Unfortunately, that help stopped working a few months later. I've been signed off of work for 6 weeks right now. I'm still waiting for my first diagnostic lap, which is supposed to be in early December. (Only taken me a year to get to this point! 😜)
I don't know what's going to happen in my employment future. My manager told me that he was fairly sure I could only be signed off for three months before I'd be let go as they have kept me in probation since I started almost a year ago since I began to have sick days about two months into my employment there. Kinda sucks, a lot, but I don't know what I can do about it at this point. I just need to get to the lap. Just keep swimming. 🐠
Holl, try not to beat yourself up too badly. If there is one thing 2017 has taught me, it's to be kinder to myself. When my absences started climbing earlier this year, I was so hard on myself, forcing myself to just suck it up and get on with it way more than I should. In hindsight, doing that made my pain levels worse because the more run down we are, the stronger the symptoms seem to be, at least for me. Maybe it isn't that way for everyone, but, either way, we have got to allow ourselves to be human.
One of my GP's just kindly chewed me out last month about how I have got to lower my threshold for what I consider to be "too much pain" for pushing through. She said I had been hurting myself more by not allowing myself to rest when by body needed to focus on what was happening inside. The smarty pants is probably right. 😉
It's hard when no one can see what's hurting us. We feel like we have to pretend everything is fine, I'm fine, just fine.... that crap is exhausting.

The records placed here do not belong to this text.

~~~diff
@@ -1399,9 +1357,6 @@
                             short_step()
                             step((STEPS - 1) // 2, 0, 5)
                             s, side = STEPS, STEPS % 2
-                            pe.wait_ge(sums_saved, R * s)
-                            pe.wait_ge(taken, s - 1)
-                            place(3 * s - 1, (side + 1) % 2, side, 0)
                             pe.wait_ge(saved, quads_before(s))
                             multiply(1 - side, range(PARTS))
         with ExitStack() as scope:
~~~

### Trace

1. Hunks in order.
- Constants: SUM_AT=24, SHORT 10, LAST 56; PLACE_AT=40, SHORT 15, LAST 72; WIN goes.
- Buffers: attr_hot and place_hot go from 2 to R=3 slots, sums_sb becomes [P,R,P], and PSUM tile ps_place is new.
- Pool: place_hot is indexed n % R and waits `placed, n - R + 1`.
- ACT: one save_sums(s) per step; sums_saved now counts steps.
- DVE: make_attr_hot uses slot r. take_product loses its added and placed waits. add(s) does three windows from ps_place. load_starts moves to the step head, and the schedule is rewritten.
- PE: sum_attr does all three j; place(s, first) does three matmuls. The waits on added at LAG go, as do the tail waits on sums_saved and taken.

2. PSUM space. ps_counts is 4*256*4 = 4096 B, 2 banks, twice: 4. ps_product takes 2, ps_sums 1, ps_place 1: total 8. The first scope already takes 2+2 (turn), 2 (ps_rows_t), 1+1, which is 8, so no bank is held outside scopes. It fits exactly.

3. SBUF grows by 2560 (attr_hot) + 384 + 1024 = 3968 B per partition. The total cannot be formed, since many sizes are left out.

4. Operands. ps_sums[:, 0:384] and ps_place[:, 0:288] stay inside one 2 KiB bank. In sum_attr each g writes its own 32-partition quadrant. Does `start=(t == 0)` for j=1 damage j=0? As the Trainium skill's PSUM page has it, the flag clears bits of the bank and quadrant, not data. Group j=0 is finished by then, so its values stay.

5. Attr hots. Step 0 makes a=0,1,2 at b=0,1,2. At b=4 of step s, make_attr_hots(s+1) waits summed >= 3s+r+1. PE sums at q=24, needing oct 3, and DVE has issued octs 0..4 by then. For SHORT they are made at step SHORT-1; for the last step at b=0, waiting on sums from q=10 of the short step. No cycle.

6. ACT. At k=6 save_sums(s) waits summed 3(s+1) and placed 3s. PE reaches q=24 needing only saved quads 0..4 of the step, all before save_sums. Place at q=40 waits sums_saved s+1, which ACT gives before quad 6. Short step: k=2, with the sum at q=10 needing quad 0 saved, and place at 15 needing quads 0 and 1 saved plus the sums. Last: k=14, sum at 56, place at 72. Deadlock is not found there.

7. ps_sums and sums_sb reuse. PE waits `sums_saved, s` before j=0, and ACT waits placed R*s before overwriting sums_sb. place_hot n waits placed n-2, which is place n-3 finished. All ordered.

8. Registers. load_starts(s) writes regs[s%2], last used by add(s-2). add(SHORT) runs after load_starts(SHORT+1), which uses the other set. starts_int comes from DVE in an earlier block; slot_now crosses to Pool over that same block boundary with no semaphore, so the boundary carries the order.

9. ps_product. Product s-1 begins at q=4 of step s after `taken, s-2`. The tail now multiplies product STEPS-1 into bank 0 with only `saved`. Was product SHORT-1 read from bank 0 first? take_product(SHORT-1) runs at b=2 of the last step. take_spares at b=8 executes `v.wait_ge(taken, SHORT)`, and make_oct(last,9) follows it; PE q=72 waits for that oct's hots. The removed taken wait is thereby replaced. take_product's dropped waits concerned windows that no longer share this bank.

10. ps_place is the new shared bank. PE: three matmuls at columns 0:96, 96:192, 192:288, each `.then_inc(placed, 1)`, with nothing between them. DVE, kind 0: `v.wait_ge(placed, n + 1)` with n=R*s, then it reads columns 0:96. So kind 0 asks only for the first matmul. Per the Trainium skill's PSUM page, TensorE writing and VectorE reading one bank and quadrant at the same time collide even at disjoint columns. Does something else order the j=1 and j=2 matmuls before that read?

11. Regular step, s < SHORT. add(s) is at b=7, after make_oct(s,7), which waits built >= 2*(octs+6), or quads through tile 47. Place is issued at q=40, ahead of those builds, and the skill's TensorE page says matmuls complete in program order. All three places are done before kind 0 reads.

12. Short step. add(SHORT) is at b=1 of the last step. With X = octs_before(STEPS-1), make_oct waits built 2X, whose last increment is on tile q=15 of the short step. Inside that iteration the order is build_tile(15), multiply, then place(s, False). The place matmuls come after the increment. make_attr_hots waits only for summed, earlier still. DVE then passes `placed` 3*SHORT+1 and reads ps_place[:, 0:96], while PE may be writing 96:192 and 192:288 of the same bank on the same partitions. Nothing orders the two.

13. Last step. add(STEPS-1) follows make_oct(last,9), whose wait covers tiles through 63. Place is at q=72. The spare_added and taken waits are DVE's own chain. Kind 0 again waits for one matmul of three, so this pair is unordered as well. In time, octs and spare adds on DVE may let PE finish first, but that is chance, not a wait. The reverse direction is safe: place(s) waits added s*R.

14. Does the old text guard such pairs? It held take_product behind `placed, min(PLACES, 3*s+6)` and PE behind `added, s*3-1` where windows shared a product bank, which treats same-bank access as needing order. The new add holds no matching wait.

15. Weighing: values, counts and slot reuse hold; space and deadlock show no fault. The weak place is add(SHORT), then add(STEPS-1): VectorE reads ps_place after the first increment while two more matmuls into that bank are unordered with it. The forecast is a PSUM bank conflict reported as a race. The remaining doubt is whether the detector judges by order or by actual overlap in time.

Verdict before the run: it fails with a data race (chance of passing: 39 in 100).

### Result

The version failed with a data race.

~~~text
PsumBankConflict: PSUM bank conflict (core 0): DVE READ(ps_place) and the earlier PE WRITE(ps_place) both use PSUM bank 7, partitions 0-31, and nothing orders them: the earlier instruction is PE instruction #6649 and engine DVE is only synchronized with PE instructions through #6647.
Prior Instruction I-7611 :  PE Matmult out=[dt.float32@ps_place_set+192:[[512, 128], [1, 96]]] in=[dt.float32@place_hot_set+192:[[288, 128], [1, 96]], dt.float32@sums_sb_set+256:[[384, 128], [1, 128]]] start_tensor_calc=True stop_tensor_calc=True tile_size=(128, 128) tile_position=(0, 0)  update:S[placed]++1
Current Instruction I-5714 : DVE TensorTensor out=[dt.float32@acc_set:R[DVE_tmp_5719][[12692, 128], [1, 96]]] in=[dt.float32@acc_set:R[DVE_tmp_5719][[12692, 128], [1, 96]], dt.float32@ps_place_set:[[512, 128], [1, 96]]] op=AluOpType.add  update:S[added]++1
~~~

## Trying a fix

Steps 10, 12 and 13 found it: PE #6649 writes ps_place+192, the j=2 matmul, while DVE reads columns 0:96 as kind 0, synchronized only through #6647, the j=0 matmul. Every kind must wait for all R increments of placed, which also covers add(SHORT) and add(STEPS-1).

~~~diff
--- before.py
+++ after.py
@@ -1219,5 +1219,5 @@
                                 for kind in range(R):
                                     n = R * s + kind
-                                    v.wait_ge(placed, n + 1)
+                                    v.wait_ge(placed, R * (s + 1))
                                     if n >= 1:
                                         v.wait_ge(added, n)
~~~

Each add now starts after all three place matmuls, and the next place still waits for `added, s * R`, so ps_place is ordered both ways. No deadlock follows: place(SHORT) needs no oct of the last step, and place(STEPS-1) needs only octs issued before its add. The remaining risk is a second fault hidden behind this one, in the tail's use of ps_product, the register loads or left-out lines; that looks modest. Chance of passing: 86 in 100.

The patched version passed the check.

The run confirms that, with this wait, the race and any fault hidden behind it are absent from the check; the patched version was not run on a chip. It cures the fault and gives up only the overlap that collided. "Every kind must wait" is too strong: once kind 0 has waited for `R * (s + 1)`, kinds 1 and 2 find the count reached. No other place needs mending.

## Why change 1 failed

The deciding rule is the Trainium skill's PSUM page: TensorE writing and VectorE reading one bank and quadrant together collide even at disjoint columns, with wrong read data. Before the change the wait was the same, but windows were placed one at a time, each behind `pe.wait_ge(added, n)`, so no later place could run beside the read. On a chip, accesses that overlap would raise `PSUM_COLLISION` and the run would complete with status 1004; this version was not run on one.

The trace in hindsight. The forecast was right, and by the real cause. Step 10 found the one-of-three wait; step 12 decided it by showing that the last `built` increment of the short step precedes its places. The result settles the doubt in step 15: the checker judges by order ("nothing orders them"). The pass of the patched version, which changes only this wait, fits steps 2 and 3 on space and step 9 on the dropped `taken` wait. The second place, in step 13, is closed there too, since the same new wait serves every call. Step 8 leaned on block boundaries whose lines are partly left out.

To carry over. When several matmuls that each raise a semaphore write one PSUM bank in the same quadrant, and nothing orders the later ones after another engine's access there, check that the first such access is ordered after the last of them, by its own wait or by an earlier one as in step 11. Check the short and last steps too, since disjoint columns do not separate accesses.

Pursue an OH appointment through your employer. That will help them to see, in words they can understand, how this awful thing affects your ability to function since it isn't visible to the naked eye. Be kind to yourself and put yourself first. Don't let guilt push you harder than you need. Hang in there, you're not alone. ❤️
Thank you LouLou857 and JackieBo for both taking the time to reply and for you advice.
LouLou I think your right honesty is the best policy but I find it hard to explain how bad it is because i don't want pitty or people to think I'm being mard. I have thought about putting together a leaflet in the past yo give to employers that does the talking for us (it would also stop us from repeating ourselves so often) 😂.
JackieBo, thank you soo much for all your advice and words of wisdom about being hard on ourselves you have hit the nail on the head.. I have 100% been putting up with it for too long and not listening to my body this time around.